Par Virginie de Rocquigny - Installé en 2011 à Saint-Jean-de-Boiseau à une vingtaine de kilomètres en aval de Nantes, au bord de la Petite Rivière, le charpentier Laurent Ménard, créateur du chantier Marlo, a depuis ouvert avec sa compagne une guinguette sur un chaland et une antenne de son chantier à Saint-Gilles-Croix-de-Vie. Ce passionné de bateaux en bois, qui affirme de fortes ambitions pour son métier, revient sur ses apprentissages sur l’eau et dans les copeaux.

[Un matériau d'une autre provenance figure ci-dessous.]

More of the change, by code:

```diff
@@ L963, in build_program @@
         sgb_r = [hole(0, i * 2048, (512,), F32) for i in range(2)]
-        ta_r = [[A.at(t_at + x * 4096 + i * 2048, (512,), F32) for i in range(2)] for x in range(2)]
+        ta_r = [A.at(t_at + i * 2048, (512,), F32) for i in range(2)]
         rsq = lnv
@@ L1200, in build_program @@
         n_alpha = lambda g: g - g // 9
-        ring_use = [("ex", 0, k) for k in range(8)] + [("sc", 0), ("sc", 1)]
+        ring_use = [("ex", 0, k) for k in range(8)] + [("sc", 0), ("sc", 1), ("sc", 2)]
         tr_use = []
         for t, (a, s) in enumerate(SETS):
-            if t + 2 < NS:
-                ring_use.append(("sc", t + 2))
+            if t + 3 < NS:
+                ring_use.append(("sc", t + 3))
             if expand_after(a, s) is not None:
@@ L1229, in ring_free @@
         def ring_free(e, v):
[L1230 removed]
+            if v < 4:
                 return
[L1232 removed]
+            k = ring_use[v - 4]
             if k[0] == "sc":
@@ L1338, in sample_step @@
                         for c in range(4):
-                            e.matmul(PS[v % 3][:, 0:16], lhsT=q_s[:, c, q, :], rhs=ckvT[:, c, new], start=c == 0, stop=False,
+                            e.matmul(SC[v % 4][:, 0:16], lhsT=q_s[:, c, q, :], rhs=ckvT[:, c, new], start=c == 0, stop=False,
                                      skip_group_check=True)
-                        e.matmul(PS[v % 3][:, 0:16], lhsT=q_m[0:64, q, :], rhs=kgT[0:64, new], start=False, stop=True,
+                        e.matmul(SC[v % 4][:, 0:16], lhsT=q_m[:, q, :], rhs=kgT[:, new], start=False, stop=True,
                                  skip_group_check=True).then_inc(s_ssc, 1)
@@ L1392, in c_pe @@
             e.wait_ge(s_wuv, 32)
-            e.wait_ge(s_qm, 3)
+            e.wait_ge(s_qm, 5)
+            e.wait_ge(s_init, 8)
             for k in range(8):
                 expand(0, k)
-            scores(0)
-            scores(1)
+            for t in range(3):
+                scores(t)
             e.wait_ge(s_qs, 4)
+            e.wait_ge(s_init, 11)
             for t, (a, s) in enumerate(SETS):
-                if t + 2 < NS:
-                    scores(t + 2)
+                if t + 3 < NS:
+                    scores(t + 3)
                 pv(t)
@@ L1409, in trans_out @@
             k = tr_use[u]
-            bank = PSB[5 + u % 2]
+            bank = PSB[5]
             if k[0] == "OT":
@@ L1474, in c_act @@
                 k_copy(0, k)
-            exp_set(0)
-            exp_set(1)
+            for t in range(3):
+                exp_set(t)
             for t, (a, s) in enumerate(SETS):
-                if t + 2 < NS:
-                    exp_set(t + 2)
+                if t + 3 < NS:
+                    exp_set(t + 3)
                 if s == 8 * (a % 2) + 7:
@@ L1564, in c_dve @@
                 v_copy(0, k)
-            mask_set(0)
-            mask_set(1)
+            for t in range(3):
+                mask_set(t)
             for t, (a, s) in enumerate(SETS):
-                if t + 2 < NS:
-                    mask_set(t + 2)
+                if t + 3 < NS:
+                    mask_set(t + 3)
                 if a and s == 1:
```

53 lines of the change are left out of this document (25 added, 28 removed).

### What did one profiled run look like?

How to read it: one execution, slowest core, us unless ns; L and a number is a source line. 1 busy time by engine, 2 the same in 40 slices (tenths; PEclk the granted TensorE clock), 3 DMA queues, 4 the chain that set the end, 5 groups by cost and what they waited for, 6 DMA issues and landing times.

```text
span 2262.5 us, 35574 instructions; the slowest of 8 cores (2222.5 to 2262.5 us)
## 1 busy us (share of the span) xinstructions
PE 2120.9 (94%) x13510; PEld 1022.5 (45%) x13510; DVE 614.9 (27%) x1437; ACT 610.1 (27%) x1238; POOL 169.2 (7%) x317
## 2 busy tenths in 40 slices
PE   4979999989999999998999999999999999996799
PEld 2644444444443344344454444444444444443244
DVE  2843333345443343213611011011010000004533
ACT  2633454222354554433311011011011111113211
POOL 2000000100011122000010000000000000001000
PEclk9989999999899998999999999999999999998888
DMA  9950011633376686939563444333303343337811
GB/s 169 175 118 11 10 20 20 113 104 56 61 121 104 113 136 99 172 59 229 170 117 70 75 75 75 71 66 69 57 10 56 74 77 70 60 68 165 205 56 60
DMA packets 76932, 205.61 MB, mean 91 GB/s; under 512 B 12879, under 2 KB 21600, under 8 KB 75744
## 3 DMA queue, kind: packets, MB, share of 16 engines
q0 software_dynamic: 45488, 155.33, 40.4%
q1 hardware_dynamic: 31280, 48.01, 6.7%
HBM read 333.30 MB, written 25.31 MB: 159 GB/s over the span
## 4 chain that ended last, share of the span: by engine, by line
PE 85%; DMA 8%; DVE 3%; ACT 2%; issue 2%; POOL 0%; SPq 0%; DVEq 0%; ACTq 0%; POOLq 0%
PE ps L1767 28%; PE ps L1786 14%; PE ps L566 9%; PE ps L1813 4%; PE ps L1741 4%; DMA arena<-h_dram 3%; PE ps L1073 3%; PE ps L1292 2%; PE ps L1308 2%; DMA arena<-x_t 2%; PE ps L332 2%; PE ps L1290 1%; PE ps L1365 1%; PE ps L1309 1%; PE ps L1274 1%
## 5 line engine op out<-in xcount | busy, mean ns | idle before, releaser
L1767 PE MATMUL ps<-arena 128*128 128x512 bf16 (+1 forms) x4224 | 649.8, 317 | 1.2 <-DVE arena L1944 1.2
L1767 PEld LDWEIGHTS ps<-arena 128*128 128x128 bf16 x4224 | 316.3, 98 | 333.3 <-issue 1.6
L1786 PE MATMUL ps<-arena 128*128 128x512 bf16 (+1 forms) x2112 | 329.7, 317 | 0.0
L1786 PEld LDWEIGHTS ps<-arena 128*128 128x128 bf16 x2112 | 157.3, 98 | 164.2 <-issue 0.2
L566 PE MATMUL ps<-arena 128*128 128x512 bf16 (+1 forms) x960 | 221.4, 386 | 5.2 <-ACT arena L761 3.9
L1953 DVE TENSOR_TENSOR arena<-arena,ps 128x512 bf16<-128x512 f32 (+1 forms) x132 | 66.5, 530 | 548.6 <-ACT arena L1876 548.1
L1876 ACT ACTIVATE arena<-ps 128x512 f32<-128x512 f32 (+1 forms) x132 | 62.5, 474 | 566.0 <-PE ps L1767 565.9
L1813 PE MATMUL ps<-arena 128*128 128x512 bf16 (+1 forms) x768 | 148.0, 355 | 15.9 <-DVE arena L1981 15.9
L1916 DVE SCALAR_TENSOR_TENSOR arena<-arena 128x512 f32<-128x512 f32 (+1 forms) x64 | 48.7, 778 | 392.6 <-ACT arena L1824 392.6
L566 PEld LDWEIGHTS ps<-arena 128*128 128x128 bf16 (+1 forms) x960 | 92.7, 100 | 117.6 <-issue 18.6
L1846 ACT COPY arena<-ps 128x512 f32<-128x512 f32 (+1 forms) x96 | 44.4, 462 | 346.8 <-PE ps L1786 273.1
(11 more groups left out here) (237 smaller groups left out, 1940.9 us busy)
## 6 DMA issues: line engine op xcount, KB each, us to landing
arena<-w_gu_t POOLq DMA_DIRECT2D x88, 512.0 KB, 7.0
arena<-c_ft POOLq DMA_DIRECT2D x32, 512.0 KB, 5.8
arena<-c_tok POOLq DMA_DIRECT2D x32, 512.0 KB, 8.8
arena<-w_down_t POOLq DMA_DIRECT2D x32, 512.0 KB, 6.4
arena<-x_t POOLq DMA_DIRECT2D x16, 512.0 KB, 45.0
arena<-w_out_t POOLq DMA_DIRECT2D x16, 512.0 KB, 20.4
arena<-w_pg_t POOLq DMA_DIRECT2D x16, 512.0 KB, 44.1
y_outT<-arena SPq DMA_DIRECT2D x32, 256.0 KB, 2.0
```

Malgré le bruit du petit hors-bord, Laurent Ménard parle beaucoup. Son débit est à l’image de son énergie : rarement tarie. À bord du fûtreau, construction maison sur le modèle des barques traditionnelles du fleuve, il s’approche de la Maison dans la Loire, œuvre du parcours d’art contemporain Estuaire, curieuse bâtisse bancale enlisée pour toujours au fond du fleuve. Le charpentier raconte la tour à plomb de Coüeron, fermée au même moment que les chantiers navals de Nantes, les vestiges des pêcheries de l’estuaire de Loire et l’épave du baleinier norvégien coulé par les Allemands, dont le mât marque l’entrée dans l’étier de la Petite Rivière. La barque s’engage dans ce cours d’eau qui mène jusqu’à Saint-Jean-de-Boiseau, à une vingtaine de kilomètres en aval de Nantes. À l’abri du vent, protégés par la végétation épaisse de l’étier, les ondoiements du fleuve semblent loin. « Il faut imaginer l’activité qu’a connu cet endroit : il y avait beaucoup de pêche, de circulation. La cale, c’était le point névralgique de la commune, le bétail embarquait pour aller pâturer sur l’autre rive. » Les vaches paissent toujours au bord de l’étier, elles tombent même parfois dans l’eau, mais personne ne navigue plus dans ces méandres bucoliques, à part quelques canards et un voisin mordu d’histoire locale.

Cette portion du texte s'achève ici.